United 93: Propaganda or feel good movie prelude to the summer Id fueled fluff season?

Everyone has an “I was… the morning of 9/11” story, each and every single New Yorker’s narrative of that day is vital and important. Paul Greengrass’ United 93 is an insider’s diary to the Federal Aviation Administration (FAA). From that perspective it is technical, engaging, revealing, shocking and emotional. To the extent that it depicts the heroic assault of United Flight 93’s passengers against four fundamentalist terrorists, its very questionable and reeks of propaganda, however clever and engaging, propaganda nonetheless.
A catastrophic event like 9/11 can not be dovetailed with an array of conspiracy theories, chief among them the belief that the Bush Administration orchestrated the attacks or armed with the knowledge of pending attacks [as of PDB reports dated August, 2001, when “W” was on vacation] sat back and allowed 3,000 New Yorkers to die to solidify its power structure. Less you forget Bush’s first domestic operation Enduring Freedom, which sought to have Americans buying buying buying; less we not forget the tens of millions of dollars given to Red States to combat terrorism as opposed to the three year NY State battle with the Federal government to get [promised] crucial funding. Many Americans questioned the crash of Flight 93 in a barren Pennsylvania strip mere minutes outside of the metropolitan.

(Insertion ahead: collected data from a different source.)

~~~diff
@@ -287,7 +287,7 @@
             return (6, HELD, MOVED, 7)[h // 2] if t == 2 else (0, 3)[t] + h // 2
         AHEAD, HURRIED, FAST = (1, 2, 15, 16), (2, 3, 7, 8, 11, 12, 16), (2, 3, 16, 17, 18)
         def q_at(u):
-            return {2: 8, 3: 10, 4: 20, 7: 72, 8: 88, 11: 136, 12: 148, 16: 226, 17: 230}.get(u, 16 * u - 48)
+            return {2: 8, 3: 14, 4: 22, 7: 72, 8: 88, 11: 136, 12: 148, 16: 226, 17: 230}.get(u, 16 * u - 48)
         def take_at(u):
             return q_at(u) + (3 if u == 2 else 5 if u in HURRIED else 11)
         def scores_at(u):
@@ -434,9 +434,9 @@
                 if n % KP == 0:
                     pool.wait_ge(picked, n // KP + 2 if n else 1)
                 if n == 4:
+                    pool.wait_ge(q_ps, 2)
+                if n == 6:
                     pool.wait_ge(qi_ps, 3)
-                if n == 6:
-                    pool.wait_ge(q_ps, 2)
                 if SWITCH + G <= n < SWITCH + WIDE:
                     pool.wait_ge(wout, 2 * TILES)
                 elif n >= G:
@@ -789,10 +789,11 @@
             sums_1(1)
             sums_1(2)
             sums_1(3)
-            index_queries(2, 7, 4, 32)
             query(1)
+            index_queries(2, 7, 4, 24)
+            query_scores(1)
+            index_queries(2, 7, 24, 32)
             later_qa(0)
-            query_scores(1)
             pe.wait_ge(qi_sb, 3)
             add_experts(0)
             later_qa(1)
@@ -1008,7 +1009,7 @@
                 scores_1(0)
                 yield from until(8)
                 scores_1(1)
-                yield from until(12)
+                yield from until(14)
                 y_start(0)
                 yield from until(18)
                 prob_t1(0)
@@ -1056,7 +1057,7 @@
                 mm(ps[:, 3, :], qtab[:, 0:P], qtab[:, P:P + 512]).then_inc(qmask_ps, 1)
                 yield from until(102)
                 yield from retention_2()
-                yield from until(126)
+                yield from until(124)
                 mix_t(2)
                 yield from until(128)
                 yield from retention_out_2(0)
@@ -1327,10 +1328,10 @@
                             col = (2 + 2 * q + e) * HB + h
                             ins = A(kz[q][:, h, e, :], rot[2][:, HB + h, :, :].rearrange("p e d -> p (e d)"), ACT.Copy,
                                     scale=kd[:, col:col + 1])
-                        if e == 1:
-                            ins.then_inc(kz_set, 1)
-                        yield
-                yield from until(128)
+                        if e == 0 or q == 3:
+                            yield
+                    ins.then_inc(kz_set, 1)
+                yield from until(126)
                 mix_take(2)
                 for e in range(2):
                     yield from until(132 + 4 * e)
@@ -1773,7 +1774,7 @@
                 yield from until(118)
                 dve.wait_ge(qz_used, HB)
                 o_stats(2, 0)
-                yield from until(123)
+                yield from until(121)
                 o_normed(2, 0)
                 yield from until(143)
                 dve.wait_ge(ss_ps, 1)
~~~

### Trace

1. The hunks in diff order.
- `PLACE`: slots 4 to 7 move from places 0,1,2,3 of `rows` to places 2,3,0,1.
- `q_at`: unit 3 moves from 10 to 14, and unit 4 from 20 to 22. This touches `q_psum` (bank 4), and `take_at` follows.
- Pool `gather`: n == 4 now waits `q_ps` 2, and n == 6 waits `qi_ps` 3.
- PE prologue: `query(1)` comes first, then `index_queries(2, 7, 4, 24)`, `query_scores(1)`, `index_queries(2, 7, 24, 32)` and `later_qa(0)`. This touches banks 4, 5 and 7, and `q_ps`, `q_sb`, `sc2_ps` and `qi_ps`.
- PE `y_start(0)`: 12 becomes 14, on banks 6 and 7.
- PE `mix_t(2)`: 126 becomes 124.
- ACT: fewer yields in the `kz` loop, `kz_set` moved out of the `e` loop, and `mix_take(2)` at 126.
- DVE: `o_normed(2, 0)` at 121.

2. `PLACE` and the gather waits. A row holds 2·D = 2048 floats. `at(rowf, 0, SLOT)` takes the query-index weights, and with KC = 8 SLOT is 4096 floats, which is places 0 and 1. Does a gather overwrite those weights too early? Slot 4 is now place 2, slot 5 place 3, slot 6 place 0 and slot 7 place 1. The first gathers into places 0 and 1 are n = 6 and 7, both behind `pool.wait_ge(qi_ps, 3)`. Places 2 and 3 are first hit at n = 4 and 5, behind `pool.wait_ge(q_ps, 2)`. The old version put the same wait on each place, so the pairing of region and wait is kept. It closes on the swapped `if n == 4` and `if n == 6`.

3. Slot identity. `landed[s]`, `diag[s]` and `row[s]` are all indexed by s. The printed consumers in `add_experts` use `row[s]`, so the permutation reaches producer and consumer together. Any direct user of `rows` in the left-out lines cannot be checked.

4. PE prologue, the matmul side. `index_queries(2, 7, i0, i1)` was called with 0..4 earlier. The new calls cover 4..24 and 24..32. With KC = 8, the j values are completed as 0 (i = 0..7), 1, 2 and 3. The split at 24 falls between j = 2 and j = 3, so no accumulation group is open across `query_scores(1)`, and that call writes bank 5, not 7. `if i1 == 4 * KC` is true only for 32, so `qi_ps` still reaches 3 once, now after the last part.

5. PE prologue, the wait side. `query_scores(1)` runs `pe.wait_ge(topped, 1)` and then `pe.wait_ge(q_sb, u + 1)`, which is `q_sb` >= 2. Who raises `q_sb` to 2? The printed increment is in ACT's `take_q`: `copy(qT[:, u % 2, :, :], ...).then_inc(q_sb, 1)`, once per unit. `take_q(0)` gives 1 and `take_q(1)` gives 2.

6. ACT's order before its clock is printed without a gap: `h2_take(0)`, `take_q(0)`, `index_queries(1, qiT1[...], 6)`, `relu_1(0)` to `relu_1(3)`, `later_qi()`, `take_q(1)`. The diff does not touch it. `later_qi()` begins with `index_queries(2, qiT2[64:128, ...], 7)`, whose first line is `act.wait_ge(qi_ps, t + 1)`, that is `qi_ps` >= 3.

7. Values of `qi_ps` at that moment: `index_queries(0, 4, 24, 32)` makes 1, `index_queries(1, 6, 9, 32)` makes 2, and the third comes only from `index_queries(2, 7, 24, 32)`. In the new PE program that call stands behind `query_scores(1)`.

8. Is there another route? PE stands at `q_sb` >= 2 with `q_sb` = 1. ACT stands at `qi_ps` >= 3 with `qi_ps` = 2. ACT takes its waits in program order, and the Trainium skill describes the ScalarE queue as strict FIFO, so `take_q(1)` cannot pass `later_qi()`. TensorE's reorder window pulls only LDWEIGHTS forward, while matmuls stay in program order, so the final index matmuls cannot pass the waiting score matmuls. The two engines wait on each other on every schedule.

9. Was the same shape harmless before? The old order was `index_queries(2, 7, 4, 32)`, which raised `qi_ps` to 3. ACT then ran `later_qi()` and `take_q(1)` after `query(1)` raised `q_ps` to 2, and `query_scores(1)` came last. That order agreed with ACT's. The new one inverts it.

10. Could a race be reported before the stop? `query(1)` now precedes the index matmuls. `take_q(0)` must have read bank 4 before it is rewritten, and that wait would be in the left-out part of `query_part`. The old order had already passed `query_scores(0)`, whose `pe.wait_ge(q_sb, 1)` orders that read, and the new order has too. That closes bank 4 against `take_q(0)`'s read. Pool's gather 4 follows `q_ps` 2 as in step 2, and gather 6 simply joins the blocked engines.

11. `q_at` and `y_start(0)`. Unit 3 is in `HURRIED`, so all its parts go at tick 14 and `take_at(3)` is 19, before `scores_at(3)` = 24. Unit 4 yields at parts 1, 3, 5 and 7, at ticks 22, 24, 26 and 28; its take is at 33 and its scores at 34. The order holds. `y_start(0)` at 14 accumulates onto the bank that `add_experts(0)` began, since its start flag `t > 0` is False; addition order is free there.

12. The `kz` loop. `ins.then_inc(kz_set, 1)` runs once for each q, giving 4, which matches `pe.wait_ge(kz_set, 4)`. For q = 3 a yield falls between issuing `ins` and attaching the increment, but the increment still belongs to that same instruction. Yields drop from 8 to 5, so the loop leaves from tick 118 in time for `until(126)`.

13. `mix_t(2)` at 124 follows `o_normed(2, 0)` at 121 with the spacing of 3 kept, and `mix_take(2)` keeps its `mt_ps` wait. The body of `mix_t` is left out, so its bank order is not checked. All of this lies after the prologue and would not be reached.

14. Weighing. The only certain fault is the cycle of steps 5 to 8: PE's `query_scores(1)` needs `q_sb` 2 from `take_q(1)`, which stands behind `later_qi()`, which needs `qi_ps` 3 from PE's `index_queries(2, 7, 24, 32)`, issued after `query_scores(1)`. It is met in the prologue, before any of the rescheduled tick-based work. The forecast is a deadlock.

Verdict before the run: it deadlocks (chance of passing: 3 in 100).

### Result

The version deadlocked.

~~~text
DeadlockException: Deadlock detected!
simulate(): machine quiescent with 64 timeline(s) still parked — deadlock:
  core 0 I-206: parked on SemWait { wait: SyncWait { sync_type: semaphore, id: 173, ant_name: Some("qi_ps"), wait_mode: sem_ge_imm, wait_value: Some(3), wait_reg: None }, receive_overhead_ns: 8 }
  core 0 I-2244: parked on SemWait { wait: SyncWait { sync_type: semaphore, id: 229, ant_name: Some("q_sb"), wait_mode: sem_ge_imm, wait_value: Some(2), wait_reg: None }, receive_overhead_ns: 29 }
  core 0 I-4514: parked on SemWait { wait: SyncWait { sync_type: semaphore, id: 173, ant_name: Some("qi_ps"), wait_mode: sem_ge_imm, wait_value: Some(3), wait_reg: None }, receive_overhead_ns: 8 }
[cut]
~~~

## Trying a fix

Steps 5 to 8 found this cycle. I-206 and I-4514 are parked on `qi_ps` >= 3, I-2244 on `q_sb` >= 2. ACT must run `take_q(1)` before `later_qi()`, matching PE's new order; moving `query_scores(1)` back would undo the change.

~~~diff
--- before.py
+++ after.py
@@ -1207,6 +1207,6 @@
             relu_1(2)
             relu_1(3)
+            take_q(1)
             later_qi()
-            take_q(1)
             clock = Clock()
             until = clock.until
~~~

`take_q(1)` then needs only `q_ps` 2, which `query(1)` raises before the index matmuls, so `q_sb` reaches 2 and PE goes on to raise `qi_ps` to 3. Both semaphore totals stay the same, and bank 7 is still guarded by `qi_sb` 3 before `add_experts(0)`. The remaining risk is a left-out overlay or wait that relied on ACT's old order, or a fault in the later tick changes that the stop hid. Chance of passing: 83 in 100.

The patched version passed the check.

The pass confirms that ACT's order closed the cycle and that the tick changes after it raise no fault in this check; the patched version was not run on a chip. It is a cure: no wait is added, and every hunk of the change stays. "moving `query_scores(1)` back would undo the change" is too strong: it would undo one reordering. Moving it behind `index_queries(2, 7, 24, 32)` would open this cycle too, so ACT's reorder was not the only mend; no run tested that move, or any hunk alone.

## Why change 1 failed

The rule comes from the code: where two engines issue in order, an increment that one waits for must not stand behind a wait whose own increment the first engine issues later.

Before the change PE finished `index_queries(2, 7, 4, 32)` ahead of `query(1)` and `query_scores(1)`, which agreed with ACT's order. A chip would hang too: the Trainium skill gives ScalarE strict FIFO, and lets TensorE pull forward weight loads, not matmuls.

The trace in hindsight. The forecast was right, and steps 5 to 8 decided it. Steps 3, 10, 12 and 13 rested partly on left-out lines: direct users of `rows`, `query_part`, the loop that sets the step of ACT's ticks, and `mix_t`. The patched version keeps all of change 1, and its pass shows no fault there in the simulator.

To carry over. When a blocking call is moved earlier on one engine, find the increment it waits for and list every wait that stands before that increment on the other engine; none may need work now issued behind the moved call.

Collateral damage on the part of the US military to avoid further structural damage, possible! Would the American public forgive the harsh [perhaps necessary] destruction of a commercial airplane by Air Force F-17s, probably NOT! Could the story of the brave heroic fight to gain the cockpit to Flight 93 ending in the crash been constructed to ameliorize the American public…. Uh conceivable!

Doubt my cynicism, see the agitprop for yourself!